Oil prices rose on Wednesday after a drop in U.S. crude inventories reinforced OPEC’s robust demand outlook, while the market awaited fresh updates on the Colonial Pipeline outage.
U.S. West Texas Intermediate (WTI) crude futures rose 29 cents, or 0.44%, to $65.57 a barrel at 0646 GMT, adding to a 36 cent rise on Tuesday.
Brent crude futures climbed 31 cents, or 0.45%, to $68.86 a barrel, adding to a 23 cent gain on Tuesday.
Gasoline stations from Florida to Virginia began running out of fuel on Tuesday as drivers rushed to top up their tanks, and pump prices rocketed.
U.S. unleaded gasoline prices hit an average of $2.99 a gallon, the highest since November 2014, the American Automobile Association said.
“Oil markets maintained their wait-and-see approach to the noise and tail-chasing seen elsewhere overnight. The Colonial pipeline cyberattack saga is dragging on and is now causing material shortages in the Eastern United States.” Jeffrey Halley, OANDA senior market analyst.

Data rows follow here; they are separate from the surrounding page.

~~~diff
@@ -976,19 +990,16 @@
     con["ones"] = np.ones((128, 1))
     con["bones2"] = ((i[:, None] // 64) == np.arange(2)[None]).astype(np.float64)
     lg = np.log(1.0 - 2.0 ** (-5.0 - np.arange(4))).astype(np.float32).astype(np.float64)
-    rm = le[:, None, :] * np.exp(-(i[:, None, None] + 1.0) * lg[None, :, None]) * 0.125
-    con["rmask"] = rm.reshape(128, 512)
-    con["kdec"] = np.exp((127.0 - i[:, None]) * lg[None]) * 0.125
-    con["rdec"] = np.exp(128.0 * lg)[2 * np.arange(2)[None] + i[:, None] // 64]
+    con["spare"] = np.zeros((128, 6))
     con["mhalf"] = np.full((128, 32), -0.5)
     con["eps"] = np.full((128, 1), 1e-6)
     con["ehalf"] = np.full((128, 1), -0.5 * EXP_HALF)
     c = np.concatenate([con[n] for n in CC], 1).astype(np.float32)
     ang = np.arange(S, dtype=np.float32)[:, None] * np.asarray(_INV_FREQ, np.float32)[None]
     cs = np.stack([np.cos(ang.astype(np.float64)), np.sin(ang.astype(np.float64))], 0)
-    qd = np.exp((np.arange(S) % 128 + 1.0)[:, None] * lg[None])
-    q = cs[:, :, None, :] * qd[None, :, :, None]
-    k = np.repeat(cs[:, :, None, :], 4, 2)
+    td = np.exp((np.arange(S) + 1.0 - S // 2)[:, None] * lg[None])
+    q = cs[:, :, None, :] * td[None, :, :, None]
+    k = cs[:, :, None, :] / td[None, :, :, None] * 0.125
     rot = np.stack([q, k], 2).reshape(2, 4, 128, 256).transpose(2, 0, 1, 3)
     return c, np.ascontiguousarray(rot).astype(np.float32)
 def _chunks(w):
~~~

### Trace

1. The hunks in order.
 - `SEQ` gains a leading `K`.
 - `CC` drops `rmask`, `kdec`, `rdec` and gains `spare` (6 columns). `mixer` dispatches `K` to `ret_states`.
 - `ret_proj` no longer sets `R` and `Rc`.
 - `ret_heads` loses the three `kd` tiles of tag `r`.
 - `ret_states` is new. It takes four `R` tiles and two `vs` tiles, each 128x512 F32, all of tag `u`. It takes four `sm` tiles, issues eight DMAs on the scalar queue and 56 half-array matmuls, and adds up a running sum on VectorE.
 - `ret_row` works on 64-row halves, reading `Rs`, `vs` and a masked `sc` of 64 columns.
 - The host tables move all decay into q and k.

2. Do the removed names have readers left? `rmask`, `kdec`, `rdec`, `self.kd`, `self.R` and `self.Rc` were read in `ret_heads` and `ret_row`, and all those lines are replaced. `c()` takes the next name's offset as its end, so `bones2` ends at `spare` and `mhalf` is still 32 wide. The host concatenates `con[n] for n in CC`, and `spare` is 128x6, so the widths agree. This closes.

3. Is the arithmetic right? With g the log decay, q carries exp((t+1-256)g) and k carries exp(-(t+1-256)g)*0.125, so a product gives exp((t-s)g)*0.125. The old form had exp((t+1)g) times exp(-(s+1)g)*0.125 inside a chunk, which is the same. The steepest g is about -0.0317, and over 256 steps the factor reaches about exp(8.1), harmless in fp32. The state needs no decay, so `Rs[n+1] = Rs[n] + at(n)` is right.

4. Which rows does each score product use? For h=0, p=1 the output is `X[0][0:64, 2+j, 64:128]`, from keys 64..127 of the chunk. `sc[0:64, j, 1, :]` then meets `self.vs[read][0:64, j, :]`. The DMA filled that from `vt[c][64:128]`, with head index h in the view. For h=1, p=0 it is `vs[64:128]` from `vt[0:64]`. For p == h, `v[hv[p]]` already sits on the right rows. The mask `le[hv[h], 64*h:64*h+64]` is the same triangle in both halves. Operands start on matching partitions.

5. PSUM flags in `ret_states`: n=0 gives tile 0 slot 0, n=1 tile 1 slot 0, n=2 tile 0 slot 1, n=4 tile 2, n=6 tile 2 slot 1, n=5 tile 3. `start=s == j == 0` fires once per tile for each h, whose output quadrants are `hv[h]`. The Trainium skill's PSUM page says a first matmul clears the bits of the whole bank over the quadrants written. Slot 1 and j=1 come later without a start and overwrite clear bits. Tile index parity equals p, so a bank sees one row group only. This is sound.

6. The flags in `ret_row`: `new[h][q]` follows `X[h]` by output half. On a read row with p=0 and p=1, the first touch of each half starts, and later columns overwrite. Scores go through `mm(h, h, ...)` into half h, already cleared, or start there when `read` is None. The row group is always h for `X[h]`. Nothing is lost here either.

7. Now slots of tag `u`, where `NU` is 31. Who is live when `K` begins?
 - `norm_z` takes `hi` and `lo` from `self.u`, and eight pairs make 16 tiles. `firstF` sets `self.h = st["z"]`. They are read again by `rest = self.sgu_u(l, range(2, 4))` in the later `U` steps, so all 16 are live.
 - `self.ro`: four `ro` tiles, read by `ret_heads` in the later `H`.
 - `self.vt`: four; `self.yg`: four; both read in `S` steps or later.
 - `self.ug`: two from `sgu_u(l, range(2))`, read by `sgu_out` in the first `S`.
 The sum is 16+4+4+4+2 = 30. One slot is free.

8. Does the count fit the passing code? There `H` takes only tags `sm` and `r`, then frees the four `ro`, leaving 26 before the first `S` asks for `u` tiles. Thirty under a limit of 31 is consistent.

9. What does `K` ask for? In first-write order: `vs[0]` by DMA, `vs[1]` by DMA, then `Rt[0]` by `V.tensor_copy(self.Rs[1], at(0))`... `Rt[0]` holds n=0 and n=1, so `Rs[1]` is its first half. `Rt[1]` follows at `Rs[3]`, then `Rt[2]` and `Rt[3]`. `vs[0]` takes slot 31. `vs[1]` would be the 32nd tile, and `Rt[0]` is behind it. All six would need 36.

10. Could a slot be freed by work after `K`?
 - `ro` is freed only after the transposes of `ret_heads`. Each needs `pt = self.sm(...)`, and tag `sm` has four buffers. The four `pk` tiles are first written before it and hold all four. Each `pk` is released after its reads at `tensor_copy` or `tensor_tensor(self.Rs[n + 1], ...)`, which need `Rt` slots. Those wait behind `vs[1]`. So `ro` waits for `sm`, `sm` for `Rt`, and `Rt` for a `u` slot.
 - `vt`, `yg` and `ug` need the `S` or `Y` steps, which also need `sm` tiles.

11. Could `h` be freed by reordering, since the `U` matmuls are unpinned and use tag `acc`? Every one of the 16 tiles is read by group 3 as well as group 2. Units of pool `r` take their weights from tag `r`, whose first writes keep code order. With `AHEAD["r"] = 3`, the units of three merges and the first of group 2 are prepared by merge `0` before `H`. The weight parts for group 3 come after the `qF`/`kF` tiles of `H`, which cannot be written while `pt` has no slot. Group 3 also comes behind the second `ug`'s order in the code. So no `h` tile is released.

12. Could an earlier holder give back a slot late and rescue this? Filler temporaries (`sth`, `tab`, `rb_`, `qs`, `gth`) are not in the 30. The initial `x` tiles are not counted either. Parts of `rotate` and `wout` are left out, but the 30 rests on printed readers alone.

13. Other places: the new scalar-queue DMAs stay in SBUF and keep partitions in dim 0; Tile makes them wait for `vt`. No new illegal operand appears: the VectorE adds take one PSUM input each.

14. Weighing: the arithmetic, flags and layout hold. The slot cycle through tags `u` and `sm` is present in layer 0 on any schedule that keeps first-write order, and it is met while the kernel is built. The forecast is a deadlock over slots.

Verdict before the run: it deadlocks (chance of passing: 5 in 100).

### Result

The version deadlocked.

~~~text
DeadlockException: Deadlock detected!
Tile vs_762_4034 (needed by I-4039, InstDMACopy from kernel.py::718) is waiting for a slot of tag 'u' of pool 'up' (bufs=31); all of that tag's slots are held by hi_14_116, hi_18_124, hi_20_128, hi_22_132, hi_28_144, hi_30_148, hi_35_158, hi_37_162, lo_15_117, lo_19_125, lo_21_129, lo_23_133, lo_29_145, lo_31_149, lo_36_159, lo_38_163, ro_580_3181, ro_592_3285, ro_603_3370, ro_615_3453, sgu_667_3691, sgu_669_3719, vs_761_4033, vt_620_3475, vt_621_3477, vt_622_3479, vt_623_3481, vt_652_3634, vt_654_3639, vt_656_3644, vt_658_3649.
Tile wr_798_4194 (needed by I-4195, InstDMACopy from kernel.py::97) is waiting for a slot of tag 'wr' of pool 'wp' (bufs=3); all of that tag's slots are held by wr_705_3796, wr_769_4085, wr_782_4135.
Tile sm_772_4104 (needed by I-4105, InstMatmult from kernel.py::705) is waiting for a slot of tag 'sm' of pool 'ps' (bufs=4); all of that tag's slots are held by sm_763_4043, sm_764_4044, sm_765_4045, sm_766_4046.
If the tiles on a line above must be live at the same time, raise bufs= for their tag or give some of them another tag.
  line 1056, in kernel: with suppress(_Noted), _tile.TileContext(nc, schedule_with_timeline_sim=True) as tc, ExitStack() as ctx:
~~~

Meanwhile, oil prices were supported by the latest outlook from the Organization of the Petroleum Exporting Countries (OPEC), which stuck to a forecast for a strong recovery in world oil demand in 2021, with growth in China and the United States outweigh the impact of the coronavirus crisis in India.
OPEC said it expects demand to rise by 5.95 million BPD this year, unchanged from its forecast last month. However, it cut its demand outlook for the second quarter by 300,000 BPD due to soaring COVID-19 infections in India.
“India is currently facing severe COVID-19-related challenges and will therefore face a negative impact on its recovery in the second quarter, but it is expected to continue improving its momentum again in the second half of 2021,” OPEC said in its monthly report.
According to two market sources, data from the American Petroleum Institute industry group showed U.S. crude oil stocks fell by 2.5 million barrels in the week to May 7, according to two market sources, slightly less than expected.